И вот как-то в субботу, вскоре после истории с Эбботтом, Майрон Пинкли спер в столовой десерт Клейна — лимонное желе.
Клейн почувствовал, как под взглядом десятков устремленных на него глаз его внутренности превращаются в расплавленный камень. Сам по себе крошечный квадратик вонючего бутылочно-зеленого желе, впихнутый Майроном Пинкли в пасть, не представлял ценности не то что для человека, но и для собаки; но в данной ситуации этот желатиновый кирпичик олицетворял достоинство, уважение и силу. Клейн пробыл в „Зеленой Речке“ достаточно долго, чтобы усвоить абсолютно чуждую ему систему ценностей этого мирка. Попытка остановить Пинкли повлекла за собой драку со всеми вытекающими отсюда последствиями. Никчемность кусочка желе была так очевидна в сравнении с ценой его возвращения, что Клейн так и не решился что-либо предпринять. Он просто сидел на месте, наливаясь кровью и стараясь удержать контроль над своим мочевым пузырем, пока Пинкли обсасывал пальцы и, ухмыляясь, шел прочь, выкатив грудь, как индюк.
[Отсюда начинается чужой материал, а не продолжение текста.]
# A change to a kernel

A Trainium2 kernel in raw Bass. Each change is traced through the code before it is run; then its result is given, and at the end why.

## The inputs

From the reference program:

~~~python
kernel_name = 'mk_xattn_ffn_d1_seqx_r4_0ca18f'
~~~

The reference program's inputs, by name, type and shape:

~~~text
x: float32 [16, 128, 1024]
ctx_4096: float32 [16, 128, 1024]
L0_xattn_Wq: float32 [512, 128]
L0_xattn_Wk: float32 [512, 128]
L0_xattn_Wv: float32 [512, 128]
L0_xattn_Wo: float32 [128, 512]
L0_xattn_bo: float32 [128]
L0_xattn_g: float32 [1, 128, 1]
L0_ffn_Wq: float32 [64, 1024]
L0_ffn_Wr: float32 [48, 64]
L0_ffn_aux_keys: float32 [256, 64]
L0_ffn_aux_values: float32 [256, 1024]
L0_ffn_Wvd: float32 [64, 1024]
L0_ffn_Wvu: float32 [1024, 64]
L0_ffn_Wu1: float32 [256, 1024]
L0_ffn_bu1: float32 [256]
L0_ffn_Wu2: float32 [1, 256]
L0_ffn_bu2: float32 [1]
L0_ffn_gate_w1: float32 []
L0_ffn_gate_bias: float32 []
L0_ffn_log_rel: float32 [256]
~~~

Клейн провел остаток дня в мучительных размышлениях; советы окружающих сводились к тому, что если он спустит это Майрону с рук, то может считать себя „опущенным“. Вечером того же дня Пинкли отобрал у Клейна его порцию шоколадного пудинга. Но на этот раз за соседним столиком сидел Генри Эбботт.
Встав из-за стола, гигант схватил Пинкли за руку; тот двинул Эбботта по лицу. Генри даже не дрогнул: он просто продолжал сжимать руку Майрона. Уже спустя несколько секунд лицо Пинкли исказилось от невыносимой боли. Он попробовал было вцепиться пальцами свободной руки в глаза Эбботта, но тот сжал руку посильнее, и хулиган с воплями упал на колени. Сначала трое, затем четверо и, наконец, пятеро охранников пытались заставить Эбботта разжать руку: они угрожали, отвешивали пинки и лупили гиганта по голове дубинками — все тщетно. Когда Эбботта понесли в карцер, верещавший Пинкли потащился за ним по полу, как непослушный плюшевый мишка. Три часа спустя Эбботт все еще не разжал руки, и ему вкатили внутривенно сперва двадцать, затем семьдесят, а затем сто восемьдесят кубиков валиума.
Пинкли лишился большого и указательного пальцев правой руки, что немногим лучше потери всей правой кисти. Кроме того, он утратил и остатки своей репутации. По тюрьме разнесся слух, что он вырезал имя Эбботта на рукоятке своего „перышка“ и ждет только выхода великана из карцера, чтобы его пришить. Все сходились на том, что для Пинкли Эбботт представляет слишком простого противника и Клейн должен что-нибудь предпринять.